Material und Methoden: Bei 66 Patienten (3 Frauen, 63 Männer; 23 G1/2, 43 G3/4; 64 reseziert, 51 R0; 8 ypT0, 7 ypT1, 22 ypT2, 26 ypT3, 1 ypT4; 32 ypN0, 32 ypN1; med. Überleben: nicht erreicht, med. Follow-up: 65 Mon.) mit einem mit Cisplatin und 5-FU neoadjuvant therapierten AEG I (uT3/4 Nx cM0) wurde DNA aus Blutlymphozyten isoliert. Die Genotypen von TS, GSTT, GSTM wurden durch PCR mit konsekutiver Gelelektrophorese, die von MTHFR, GSTP, p53, Cyclin-D1, IL-1-beta, IL-1-RA durch TaqMan PCR bestimmt. Das Anprechen wurde klinisch (31/66 Responder; log-rank: p=0.001), histopathologisch (25/64 Responder; log-rank: p=0.004) und metabolisch (22/45 Responder; log-rank: p=0.009) beurteilt.
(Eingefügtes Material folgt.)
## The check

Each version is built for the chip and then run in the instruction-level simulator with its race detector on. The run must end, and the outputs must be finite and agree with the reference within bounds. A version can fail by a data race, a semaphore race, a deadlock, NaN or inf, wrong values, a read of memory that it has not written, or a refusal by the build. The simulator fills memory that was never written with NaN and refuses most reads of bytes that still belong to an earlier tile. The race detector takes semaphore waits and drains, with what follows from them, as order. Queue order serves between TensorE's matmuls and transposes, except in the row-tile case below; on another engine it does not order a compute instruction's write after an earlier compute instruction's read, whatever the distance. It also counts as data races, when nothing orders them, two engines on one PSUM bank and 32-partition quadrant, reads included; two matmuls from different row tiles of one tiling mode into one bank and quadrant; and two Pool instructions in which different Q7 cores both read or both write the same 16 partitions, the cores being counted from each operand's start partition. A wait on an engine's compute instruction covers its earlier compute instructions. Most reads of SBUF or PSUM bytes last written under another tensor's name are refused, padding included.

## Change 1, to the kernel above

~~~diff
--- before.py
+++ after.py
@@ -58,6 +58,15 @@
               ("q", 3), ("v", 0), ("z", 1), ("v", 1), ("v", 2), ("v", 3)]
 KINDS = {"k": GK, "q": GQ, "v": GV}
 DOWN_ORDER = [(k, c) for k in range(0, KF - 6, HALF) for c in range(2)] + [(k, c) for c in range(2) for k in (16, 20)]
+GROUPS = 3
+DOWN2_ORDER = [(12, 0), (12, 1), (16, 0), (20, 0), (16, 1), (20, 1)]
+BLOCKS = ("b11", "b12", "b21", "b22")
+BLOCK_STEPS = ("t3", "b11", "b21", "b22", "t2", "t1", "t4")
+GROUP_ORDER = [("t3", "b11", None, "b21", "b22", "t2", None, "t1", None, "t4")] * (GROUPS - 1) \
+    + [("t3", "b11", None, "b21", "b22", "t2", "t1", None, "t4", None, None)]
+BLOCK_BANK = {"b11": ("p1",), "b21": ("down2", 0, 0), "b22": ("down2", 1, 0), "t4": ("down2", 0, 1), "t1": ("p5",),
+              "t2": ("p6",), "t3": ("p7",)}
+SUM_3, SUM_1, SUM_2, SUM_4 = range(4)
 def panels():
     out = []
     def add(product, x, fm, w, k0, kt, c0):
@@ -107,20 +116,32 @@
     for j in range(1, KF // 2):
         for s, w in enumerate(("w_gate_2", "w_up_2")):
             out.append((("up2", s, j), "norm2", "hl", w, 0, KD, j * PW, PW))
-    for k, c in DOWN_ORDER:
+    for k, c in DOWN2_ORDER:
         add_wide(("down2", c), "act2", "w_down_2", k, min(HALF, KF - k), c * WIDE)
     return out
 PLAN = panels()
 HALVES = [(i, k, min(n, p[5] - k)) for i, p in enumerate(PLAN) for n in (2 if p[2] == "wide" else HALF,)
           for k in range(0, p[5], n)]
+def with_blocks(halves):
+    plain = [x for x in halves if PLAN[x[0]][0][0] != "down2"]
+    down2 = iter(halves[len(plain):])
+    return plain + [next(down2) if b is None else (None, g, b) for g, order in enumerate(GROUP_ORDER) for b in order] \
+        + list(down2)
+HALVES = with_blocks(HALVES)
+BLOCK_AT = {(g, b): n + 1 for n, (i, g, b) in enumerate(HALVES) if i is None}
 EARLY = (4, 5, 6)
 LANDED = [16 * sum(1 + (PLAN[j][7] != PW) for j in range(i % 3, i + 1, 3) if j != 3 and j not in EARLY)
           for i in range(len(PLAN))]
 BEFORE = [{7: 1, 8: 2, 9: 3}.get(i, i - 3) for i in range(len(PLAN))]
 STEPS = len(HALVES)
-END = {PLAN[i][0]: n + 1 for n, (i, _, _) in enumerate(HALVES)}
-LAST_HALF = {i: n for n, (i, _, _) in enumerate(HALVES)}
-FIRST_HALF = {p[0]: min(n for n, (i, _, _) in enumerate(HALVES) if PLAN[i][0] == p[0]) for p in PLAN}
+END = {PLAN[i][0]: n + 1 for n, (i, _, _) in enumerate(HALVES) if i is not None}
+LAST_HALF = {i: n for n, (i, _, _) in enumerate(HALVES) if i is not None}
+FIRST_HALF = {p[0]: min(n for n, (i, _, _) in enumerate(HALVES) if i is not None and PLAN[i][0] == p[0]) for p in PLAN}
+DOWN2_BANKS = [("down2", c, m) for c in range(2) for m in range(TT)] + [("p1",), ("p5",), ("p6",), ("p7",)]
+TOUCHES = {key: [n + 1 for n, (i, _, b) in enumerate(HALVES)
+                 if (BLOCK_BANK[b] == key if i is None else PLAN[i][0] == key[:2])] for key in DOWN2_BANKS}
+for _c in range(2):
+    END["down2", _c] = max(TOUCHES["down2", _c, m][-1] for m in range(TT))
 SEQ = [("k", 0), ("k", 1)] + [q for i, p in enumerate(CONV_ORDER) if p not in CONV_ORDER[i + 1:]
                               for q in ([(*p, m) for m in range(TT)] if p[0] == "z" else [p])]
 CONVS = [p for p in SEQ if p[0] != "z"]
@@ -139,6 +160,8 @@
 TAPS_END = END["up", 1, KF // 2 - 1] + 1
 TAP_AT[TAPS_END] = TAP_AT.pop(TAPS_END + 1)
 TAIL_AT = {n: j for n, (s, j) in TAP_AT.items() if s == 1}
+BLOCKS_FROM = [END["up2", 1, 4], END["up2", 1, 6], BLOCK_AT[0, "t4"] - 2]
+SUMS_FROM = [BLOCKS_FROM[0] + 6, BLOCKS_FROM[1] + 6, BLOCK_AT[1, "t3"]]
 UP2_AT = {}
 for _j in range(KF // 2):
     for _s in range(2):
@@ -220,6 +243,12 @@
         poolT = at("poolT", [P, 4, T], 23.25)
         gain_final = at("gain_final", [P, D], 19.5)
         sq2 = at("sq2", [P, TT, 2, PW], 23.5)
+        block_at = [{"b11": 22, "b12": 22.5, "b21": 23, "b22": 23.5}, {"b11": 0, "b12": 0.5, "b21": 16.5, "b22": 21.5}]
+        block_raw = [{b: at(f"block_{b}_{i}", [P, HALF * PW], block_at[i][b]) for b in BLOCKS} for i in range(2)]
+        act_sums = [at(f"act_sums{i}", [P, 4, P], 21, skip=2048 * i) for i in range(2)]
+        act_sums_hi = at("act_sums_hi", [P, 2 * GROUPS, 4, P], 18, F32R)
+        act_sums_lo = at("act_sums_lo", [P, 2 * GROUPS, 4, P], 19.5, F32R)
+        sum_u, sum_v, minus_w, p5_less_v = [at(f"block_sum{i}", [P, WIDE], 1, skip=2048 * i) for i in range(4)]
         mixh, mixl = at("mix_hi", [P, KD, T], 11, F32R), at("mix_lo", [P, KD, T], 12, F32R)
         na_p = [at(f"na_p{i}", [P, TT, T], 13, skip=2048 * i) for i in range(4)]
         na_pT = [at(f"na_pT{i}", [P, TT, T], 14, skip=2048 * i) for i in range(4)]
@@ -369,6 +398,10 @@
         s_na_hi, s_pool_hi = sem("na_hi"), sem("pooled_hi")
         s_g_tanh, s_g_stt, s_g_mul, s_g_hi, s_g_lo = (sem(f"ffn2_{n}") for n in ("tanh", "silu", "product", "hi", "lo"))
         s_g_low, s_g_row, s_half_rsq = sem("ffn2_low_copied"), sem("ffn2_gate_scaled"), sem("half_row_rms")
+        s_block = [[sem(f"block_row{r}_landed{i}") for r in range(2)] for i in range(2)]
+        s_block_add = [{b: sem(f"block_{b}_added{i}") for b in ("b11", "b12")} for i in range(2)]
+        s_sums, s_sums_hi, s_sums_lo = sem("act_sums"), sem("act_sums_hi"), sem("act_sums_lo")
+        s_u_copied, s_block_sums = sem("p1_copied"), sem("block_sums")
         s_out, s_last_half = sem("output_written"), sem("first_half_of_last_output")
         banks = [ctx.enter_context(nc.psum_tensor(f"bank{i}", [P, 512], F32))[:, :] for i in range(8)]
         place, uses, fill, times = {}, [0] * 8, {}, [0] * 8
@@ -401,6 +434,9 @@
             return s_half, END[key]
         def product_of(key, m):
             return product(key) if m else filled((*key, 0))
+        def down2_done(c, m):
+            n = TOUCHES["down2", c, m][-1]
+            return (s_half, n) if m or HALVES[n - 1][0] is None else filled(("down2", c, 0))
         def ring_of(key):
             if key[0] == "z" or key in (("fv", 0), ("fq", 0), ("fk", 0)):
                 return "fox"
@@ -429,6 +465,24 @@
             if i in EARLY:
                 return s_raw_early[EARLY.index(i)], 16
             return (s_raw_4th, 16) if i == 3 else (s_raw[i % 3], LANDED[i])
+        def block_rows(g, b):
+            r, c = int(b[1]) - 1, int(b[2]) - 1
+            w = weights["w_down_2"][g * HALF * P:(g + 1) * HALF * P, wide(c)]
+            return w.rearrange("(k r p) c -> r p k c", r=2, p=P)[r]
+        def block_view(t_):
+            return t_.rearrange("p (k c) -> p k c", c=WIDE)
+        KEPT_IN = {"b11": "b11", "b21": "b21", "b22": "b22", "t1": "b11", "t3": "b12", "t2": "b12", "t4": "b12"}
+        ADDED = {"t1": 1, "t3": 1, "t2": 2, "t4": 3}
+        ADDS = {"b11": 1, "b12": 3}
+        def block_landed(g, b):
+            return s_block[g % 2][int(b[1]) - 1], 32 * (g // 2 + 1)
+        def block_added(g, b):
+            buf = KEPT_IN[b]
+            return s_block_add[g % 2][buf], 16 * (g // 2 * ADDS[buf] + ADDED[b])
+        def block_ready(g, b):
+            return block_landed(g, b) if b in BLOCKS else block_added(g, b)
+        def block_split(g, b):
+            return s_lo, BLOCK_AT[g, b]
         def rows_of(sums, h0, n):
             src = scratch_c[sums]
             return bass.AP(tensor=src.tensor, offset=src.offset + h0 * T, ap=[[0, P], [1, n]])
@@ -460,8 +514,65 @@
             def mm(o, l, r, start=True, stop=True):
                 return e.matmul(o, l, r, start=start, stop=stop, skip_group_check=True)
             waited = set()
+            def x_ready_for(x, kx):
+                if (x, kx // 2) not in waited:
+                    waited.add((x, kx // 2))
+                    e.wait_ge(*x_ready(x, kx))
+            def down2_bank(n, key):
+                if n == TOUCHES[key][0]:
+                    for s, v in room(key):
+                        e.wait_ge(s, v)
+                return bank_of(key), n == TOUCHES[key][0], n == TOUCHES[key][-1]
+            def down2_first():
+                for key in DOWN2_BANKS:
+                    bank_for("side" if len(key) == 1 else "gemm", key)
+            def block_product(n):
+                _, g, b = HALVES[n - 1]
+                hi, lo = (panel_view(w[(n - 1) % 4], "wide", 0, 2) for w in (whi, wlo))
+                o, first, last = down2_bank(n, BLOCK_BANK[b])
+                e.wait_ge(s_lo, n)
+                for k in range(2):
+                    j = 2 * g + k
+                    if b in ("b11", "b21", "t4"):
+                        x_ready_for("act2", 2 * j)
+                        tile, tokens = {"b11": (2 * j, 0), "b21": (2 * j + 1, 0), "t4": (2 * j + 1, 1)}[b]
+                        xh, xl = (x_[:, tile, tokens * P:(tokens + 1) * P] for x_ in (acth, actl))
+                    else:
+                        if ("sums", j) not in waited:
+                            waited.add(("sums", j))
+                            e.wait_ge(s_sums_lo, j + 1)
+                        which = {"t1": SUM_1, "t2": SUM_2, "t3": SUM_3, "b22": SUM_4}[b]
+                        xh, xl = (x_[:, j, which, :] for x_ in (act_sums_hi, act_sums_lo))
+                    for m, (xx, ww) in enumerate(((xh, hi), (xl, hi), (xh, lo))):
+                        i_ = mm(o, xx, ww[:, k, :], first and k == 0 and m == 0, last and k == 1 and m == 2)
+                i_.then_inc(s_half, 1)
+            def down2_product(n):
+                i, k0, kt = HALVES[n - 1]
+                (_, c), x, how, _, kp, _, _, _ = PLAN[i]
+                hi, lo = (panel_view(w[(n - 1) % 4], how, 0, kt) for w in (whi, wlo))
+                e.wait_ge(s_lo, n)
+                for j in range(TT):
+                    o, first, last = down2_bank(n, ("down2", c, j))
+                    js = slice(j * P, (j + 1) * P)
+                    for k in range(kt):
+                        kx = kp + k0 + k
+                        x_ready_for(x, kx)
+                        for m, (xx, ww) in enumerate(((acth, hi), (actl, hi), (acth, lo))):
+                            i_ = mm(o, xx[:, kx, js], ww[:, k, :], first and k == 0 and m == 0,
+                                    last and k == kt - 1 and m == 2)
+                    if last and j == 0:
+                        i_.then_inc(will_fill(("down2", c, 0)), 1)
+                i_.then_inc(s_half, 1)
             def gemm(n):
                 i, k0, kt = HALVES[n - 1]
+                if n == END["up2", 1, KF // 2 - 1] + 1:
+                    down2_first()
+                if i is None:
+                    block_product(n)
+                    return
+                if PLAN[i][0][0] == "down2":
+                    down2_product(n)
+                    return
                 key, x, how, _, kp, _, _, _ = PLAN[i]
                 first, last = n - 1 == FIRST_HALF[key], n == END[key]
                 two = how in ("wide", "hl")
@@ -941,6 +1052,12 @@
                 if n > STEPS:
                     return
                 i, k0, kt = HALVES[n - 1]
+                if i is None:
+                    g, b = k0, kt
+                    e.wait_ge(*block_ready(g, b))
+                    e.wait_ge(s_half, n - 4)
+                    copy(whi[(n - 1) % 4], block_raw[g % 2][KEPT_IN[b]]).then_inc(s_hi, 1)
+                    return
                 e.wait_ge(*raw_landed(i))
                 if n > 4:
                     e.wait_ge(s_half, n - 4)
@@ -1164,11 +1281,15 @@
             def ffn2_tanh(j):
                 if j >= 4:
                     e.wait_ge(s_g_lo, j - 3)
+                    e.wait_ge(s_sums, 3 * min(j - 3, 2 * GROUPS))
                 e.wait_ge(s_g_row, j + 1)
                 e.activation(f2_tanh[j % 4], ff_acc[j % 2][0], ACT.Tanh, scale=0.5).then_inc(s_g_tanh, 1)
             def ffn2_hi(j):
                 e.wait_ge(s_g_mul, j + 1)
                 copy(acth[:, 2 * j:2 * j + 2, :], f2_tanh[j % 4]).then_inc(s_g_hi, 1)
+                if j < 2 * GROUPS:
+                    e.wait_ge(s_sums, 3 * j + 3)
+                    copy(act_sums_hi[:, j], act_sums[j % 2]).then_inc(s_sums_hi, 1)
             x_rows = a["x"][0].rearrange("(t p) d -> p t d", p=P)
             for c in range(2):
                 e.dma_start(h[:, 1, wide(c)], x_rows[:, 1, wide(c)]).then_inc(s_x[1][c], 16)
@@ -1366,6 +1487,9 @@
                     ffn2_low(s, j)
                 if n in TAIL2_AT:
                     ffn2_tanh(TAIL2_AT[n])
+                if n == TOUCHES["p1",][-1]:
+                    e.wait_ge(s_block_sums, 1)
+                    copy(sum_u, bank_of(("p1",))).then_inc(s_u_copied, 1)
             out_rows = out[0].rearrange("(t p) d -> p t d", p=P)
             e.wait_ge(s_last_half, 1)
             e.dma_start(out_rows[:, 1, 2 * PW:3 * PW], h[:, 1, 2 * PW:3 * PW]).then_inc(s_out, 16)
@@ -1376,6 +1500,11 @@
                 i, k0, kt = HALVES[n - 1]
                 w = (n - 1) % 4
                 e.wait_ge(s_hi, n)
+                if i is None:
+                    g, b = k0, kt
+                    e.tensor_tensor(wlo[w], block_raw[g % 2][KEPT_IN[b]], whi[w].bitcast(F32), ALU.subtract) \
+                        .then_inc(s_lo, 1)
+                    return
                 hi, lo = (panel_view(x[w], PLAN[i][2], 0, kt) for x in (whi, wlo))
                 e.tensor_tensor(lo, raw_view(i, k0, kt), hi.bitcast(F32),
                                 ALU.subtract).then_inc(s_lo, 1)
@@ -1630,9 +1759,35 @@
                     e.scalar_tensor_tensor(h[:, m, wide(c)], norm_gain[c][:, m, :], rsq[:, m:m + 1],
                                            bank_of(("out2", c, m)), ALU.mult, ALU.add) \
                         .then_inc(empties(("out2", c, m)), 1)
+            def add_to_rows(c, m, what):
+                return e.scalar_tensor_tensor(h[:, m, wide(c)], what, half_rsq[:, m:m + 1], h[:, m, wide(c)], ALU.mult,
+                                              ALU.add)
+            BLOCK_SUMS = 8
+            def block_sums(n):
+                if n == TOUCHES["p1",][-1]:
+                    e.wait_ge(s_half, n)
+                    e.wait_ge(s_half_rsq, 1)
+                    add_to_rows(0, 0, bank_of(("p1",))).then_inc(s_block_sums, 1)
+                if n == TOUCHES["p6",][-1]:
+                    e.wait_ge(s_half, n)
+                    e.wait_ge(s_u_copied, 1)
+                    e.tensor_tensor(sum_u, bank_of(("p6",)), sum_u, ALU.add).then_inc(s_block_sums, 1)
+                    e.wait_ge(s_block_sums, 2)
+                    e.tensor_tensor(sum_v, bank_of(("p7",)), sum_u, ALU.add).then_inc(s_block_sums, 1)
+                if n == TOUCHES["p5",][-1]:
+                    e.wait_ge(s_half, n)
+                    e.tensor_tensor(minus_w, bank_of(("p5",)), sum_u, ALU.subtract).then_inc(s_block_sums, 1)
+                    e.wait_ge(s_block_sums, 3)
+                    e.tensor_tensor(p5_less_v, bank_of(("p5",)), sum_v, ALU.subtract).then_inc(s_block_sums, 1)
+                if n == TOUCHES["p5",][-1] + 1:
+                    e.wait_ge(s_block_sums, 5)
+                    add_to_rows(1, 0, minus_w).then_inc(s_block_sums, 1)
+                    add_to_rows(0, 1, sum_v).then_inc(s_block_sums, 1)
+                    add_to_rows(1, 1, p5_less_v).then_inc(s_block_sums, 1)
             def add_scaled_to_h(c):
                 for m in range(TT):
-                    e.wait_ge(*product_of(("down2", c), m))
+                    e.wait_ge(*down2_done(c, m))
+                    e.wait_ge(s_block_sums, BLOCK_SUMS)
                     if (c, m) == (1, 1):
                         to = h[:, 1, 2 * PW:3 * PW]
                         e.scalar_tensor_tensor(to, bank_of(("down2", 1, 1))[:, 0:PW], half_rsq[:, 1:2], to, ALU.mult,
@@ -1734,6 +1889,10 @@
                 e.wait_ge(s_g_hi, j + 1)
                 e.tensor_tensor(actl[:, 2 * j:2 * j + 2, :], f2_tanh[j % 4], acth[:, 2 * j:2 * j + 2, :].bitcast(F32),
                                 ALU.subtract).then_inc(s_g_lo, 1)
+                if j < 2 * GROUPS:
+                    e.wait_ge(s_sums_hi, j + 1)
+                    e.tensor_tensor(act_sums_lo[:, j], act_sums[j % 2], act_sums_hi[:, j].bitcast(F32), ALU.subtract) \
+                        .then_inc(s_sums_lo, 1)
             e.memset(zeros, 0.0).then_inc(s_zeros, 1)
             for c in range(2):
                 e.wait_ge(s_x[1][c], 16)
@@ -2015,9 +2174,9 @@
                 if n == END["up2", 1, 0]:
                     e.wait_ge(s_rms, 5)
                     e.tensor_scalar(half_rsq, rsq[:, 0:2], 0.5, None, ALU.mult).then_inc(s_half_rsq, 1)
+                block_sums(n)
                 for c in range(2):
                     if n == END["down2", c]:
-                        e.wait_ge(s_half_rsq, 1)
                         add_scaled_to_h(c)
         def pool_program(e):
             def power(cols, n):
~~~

Ergebnisse: Für keinen der untersuchten Genotypen von TS, MTHFR, GSTT, GSTM, GSTP, p53, Cyclin-D1, IL-1-beta, IL-1-RA oder TNF-alpha besteht eine statistisch signifikante Assoziation mit klinischem, histopathologischem oder metabolischem Ansprechen. Die isolierte Analyse der jeweiligen Genotypen zeigt keine statistisch signifikante Assoziation mit dem Überleben (TS: p=0.70; MTHFR: p=0.94; GSTM: p=0.20; GSTT: p=0.99; GSTP: p=0.51; p53: p=0.42; Cyclin D1: p=0.17; IL-1-beta: 0.29; IL-1-RA: p=0.48; TNF-alpha: p=0.45). Das Vorliegen mindestens eines prognostisch oder potenziell funktionell günstigen Genotyps (AA und/oder CC und/oder 2/2) von Cyclin-D1 (AA) , IL-1-beta (CC) und IL-1-RA (2/2) definiert eine Gruppe von 32 Patienten mit statistisch signifikant verbesserter Prognose (med. Überleben: nicht erreicht vs. 40.6 Mon.; p=0.008). Eine multivariate Analyse für das Gesamtkollektiv unter Einschluss der etablierten Prognosefaktoren histopathologisches Ansprechen und ypN-Kategorie sowie der Genotypenkombination (AA und/oder CC und/oder 2/2) ermittelt die Genotypenkombination (p=0.007; RR 3.78, 95% KI 1.45-9.85) und das histopathologische Ansprechen (p=0.018; RR 3.52; 95% KI 1.24-10.0) als unabhängige Prognosefaktoren.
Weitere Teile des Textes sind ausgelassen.